La Reserva Federal alerta sobre los «rincones opacos» del mercado de IA
El auge de la inteligencia artificial ha dejado de ser un fenómeno de software para convertirse en una carrera de infraestructura física masiva. Sin embargo, las actas de la reunión de enero de 2026 de la Reserva Federal han revelado una preocupación latente: la financiación de la infraestructura relacionada con la IA en mercados privados opacos. Mientras gigantes como Nvidia, Meta, AMD y Tesla dominan las portadas, una porción creciente de la deuda que construye sus centros de datos se está originando en sectores del crédito que los reguladores no pueden mapear con total claridad. El Financial Stability Board (FSB) y el Tesoro de EE. UU. se han sumado a esta investigación, sugiriendo que las vulnerabilidades del crédito privado podrían aumentar el riesgo sistémico si los sistemas de IA desalineados o la falta de transparencia en los datos provocan una parada repentina en la provisión de crédito.
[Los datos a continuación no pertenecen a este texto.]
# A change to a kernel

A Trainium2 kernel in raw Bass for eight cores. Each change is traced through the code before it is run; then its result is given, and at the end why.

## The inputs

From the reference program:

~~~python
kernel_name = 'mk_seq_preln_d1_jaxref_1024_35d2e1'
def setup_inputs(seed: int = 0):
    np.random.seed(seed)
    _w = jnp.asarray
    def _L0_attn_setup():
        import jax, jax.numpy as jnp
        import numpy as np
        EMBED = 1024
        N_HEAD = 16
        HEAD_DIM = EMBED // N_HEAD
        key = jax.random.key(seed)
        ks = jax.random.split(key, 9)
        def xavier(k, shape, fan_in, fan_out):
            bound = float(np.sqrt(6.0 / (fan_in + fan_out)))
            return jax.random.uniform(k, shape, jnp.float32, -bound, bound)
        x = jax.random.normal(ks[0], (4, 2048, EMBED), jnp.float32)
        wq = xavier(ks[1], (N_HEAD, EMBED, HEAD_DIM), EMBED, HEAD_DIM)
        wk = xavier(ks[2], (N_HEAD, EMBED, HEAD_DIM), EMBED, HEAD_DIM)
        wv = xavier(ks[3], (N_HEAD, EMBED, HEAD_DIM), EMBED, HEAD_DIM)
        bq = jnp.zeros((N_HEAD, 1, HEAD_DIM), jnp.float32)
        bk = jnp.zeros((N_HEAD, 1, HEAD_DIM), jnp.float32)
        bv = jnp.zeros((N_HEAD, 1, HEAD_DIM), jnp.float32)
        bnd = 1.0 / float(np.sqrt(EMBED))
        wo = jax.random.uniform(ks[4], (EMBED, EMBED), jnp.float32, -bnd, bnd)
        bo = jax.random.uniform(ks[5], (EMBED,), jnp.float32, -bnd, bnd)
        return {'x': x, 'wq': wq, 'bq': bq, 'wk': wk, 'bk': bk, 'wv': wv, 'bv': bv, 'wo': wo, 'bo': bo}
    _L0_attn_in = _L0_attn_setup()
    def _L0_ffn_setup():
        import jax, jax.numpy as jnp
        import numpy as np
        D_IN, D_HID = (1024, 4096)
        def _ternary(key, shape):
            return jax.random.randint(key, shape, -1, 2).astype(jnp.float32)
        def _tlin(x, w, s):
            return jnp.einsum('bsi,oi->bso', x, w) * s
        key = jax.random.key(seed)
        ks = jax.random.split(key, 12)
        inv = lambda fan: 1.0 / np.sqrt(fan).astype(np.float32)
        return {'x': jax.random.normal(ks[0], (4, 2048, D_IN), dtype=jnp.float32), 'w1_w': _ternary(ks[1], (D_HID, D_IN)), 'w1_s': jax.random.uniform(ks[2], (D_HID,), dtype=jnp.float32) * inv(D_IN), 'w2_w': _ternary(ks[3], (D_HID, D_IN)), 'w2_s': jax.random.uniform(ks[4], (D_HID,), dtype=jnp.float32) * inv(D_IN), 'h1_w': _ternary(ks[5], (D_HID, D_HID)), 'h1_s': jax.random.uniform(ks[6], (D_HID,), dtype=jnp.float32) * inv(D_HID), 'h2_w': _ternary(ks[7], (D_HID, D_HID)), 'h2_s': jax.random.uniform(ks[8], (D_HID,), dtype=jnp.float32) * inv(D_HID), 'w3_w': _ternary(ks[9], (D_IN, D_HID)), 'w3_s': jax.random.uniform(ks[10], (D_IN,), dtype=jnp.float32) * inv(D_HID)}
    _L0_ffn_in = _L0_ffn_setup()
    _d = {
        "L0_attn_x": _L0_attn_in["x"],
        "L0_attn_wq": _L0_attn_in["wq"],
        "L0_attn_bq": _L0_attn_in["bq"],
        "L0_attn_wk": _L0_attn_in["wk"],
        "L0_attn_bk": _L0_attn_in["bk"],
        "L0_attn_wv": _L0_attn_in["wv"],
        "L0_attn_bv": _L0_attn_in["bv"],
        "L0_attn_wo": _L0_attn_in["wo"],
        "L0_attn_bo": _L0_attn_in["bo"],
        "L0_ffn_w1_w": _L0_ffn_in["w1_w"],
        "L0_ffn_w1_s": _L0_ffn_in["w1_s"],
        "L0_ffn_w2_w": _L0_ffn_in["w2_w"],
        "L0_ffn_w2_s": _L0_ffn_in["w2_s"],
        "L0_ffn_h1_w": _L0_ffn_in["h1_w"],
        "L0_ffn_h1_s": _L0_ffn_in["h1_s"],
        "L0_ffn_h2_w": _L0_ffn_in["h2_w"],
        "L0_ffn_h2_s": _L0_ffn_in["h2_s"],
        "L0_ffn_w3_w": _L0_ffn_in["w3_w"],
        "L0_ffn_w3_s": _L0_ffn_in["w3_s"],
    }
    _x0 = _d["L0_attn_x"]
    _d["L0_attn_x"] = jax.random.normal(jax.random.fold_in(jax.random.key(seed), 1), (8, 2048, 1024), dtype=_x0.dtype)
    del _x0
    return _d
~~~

Una «pared de refinanciación» amenaza la estabilidad financiera global
La escala de la inversión es histórica, pero su estructura de deuda es inquietante. Según estimaciones de S&P Global Ratings, los vencimientos de deuda corporativa calificada como ‘B-‘ y por debajo subirán de los $56.6 mil millones en 2026 a cerca de $215 mil millones en 2028. Esta «pared de refinanciación» coincidirá con el pico de gasto en infraestructura del mercado de IA. El crédito privado, cuyos activos bajo gestión alcanzaron los $2 billones en 2025 y podrían llegar a $2.6 billones en 2029, ha superado la emisión sindicada tradicional durante cuatro años consecutivos. El problema radica en que estos préstamos rara vez se negocian en mercados secundarios y sus valoraciones se basan en modelos internos, lo que dificulta detectar cuándo el estrés financiero está comenzando a acumularse en el sistema.
El riesgo de las marcas no realizadas y la falta de mercado secundario
La opacidad del sector se refleja en cómo se reportan los beneficios. Investigaciones académicas subrayan que una parte significativa del valor de estos fondos de crédito está atada al valor residual (RVPI), es decir, marcas no realizadas que no se han traducido en efectivo para los inversores. Expertos señalan que «hasta ahora hay poco mercado secundario para los préstamos de IA», lo que elimina las válvulas de escape tradicionales en caso de crisis. Si los prestatarios vinculados a la infraestructura digital entran en dificultades, los prestamistas podrían recurrir a la extensión de plazos o al interés en especie (PIK) para evitar declarar impagos oficiales. Esta estrategia podría ocultar pérdidas latentes en fondos donde el 8% de los ingresos por intereses ya provenía de modalidades PIK en 2024, retrasando una corrección necesaria que podría ser mucho más violenta cuando finalmente cristalice.
Reflexión BolsaKoin
En BolsaKoin observamos que el mercado de IA está construyendo un rascacielos sobre cimientos de deuda que nadie ha inspeccionado del todo. La obsesión por los chips de Nvidia o los coches de Tesla ha distraído a los inversores del verdadero motor: el crédito privado. Mi consejo de mercado para este 2026: no se fíen únicamente de las valoraciones de billones en bolsa. Si el flujo de capital hacia los centros de datos depende de fondos opacos con poca liquidez, cualquier grieta en la refinanciación de 2028 podría convertir este auge tecnológico en un problema de estabilidad financiera global. La transparencia será, al final, el único activo que realmente importe.